**Exercise prompt**
Pull every line with "partial" from the material.

**Recorded data**
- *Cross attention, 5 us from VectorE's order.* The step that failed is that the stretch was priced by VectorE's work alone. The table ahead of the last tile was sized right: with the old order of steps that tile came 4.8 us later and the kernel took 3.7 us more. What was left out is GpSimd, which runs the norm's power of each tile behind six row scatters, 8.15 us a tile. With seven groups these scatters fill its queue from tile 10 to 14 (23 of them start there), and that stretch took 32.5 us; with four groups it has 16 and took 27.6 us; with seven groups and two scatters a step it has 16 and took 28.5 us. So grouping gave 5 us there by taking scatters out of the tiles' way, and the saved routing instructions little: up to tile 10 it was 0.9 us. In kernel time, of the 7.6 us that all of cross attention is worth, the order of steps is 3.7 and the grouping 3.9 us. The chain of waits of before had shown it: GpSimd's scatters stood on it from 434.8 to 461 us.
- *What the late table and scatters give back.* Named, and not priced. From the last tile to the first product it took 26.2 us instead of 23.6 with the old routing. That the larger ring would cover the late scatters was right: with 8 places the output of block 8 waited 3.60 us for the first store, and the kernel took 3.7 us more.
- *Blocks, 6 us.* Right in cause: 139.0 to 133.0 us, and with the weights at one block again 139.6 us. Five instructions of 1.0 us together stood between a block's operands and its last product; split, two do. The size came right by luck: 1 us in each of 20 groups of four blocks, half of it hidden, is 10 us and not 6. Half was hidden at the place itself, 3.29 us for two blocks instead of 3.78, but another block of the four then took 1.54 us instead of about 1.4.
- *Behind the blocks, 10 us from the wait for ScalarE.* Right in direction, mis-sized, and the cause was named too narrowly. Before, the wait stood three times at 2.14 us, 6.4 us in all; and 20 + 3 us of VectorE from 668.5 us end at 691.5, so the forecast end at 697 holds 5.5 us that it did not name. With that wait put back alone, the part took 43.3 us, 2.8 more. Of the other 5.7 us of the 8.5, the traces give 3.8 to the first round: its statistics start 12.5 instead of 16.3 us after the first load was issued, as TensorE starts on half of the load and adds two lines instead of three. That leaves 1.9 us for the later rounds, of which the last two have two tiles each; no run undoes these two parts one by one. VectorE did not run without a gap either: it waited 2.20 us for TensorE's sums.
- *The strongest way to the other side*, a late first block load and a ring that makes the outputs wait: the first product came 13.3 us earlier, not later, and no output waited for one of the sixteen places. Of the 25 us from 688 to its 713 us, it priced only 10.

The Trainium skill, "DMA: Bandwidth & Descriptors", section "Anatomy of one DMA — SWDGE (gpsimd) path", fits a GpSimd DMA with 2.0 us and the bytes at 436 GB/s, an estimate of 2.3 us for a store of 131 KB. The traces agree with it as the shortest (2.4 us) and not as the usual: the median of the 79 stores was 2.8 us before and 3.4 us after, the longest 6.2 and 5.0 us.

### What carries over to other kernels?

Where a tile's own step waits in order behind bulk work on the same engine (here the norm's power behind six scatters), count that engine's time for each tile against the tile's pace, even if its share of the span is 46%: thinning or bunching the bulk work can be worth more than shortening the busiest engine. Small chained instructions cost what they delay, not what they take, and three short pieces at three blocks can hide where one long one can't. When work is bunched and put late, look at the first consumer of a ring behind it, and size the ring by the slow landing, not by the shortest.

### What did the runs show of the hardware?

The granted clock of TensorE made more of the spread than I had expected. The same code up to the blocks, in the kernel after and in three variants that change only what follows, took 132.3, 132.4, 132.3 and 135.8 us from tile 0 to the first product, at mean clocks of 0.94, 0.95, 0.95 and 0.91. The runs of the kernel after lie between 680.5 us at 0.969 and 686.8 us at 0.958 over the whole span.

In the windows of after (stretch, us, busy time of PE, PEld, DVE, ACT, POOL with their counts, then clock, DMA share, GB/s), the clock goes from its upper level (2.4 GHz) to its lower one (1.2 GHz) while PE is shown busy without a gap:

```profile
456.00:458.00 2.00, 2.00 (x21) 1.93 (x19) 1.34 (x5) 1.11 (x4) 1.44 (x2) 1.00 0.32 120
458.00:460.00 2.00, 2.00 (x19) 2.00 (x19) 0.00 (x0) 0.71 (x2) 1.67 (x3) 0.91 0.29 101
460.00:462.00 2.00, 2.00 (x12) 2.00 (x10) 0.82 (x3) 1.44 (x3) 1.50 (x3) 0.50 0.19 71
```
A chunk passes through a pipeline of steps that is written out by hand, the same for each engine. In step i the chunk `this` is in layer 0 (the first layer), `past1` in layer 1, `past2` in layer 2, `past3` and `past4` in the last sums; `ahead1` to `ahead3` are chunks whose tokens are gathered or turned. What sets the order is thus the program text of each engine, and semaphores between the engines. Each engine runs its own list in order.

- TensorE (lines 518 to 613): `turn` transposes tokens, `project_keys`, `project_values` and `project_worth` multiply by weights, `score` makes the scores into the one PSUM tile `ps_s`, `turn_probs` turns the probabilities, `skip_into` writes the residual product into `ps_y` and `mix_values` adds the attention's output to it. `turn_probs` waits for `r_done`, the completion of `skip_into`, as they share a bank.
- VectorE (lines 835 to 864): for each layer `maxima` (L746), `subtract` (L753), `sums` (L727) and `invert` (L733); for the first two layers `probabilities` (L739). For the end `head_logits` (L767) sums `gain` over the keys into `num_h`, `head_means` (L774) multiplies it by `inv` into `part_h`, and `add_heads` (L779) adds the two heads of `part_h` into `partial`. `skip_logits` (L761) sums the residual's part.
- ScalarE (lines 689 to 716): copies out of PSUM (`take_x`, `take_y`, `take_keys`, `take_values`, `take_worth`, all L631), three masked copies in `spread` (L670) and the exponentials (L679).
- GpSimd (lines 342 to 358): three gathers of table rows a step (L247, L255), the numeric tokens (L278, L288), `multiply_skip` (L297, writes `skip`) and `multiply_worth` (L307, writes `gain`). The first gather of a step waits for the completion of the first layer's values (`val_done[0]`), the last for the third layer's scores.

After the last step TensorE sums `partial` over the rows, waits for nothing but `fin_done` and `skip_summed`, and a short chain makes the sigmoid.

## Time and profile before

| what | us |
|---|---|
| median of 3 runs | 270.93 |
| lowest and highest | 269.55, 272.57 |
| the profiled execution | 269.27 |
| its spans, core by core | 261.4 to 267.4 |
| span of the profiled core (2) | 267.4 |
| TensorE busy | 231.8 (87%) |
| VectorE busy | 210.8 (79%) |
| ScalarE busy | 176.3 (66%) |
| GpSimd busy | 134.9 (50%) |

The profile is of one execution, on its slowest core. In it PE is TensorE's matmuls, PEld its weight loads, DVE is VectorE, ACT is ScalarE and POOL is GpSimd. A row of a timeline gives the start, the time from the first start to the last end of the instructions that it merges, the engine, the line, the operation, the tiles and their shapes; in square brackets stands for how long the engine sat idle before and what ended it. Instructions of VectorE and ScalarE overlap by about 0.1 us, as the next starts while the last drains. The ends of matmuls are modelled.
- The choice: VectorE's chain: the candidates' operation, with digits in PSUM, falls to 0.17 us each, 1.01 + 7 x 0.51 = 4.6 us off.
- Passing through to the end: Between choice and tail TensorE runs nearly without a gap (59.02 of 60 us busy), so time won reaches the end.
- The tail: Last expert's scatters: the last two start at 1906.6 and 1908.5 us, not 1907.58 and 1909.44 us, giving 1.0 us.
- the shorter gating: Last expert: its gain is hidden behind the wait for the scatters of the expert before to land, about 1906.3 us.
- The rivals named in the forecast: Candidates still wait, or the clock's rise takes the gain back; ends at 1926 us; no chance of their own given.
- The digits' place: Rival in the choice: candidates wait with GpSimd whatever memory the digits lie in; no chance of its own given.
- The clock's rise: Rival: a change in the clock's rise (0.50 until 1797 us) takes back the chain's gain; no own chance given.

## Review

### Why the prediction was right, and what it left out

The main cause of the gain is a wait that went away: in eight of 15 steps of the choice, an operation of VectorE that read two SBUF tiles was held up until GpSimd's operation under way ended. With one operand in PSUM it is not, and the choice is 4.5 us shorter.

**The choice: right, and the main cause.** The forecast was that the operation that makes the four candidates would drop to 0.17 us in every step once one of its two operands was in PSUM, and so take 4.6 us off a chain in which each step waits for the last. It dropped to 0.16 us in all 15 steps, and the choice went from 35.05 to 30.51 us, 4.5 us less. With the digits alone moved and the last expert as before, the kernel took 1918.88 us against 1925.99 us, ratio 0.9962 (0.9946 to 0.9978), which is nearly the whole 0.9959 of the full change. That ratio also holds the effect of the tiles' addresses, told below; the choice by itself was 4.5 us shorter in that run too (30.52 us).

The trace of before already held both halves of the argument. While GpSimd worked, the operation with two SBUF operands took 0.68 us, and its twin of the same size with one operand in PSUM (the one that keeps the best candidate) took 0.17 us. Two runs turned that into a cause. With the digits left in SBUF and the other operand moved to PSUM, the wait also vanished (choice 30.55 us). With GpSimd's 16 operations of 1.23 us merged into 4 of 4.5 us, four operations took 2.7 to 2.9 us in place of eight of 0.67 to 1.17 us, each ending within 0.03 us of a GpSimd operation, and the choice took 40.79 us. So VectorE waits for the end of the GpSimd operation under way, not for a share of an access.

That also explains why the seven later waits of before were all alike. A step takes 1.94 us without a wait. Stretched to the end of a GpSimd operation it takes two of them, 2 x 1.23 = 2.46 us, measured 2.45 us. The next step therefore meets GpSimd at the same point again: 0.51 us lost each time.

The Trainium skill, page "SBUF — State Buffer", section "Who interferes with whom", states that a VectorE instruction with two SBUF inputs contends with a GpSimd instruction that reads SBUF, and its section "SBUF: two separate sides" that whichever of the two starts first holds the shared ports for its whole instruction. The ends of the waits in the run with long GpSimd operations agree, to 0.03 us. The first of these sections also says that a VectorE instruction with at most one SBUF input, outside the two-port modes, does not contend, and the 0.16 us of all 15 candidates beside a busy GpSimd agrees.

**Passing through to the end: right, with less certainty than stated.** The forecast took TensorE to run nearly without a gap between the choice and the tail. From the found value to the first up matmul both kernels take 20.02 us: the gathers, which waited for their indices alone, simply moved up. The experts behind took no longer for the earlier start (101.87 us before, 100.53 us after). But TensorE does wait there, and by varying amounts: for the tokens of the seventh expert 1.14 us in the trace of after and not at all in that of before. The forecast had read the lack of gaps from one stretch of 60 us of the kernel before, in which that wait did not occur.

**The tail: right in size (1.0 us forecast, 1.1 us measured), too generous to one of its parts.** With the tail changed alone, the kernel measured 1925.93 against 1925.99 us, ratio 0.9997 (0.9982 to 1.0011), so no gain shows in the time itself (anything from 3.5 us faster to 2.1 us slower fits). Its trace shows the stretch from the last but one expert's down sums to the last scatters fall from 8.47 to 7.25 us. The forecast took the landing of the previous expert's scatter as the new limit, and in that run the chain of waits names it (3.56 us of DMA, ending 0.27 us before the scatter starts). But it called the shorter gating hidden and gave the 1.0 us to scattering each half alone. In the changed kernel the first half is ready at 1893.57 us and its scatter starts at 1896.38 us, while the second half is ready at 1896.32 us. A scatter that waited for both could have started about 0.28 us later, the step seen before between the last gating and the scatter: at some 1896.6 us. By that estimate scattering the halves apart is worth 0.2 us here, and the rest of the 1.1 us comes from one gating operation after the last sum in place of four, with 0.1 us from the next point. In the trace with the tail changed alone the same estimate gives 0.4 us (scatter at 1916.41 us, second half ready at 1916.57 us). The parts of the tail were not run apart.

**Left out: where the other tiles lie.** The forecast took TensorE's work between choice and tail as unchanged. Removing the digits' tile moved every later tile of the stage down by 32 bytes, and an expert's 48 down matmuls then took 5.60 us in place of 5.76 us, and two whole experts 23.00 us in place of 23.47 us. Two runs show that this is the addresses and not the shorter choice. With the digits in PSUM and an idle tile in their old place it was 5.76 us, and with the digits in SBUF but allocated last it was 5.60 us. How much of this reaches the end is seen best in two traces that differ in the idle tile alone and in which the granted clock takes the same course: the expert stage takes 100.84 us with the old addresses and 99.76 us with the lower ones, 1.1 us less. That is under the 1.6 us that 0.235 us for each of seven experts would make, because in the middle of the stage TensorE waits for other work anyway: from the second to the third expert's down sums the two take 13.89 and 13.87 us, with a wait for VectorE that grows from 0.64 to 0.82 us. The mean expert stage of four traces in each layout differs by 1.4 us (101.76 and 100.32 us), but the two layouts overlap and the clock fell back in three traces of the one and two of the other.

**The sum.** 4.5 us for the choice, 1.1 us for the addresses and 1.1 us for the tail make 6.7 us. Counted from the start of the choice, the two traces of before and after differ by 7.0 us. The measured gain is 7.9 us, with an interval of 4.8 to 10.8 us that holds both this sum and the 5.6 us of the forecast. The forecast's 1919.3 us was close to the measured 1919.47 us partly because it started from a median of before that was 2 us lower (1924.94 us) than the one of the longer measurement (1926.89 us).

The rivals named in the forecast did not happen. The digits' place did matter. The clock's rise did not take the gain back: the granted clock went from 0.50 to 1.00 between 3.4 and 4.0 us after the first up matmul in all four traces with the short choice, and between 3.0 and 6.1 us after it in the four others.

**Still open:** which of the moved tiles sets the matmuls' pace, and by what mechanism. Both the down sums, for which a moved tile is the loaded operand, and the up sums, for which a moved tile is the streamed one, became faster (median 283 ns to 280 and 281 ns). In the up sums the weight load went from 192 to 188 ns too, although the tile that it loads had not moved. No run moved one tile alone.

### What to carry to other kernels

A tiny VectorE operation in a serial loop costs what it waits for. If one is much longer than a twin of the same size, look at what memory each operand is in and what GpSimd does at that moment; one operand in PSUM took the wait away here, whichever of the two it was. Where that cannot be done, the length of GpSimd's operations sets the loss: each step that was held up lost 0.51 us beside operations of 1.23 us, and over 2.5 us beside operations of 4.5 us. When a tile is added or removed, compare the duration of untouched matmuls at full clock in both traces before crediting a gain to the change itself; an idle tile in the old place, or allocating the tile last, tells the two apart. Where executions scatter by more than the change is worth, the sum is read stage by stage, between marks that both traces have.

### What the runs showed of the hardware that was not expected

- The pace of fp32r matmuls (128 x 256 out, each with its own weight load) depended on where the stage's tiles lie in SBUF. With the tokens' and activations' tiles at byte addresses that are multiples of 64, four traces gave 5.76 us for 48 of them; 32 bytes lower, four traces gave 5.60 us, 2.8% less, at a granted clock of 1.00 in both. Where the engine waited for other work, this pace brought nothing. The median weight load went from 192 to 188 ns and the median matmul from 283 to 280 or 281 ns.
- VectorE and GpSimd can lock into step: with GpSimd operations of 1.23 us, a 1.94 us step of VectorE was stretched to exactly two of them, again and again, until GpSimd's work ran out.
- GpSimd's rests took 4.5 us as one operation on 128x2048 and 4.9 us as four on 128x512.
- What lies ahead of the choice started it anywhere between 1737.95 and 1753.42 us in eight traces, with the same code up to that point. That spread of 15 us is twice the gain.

**Problem solution**
- VectorE (lines 835 to 864): for each layer `maxima` (L746), `subtract` (L753), `sums` (L727) and `invert` (L733); for the first two layers `probabilities` (L739). For the end `head_logits` (L767) sums `gain` over the keys into `num_h`, `head_means` (L774) multiplies it by `inv` into `part_h`, and `add_heads` (L779) adds the two heads of `part_h` into `partial`. `skip_logits` (L761) sums the residual's part.
After the last step TensorE sums `partial` over the rows, waits for nothing but `fin_done` and `skip_summed`, and a short chain makes the sigmoid.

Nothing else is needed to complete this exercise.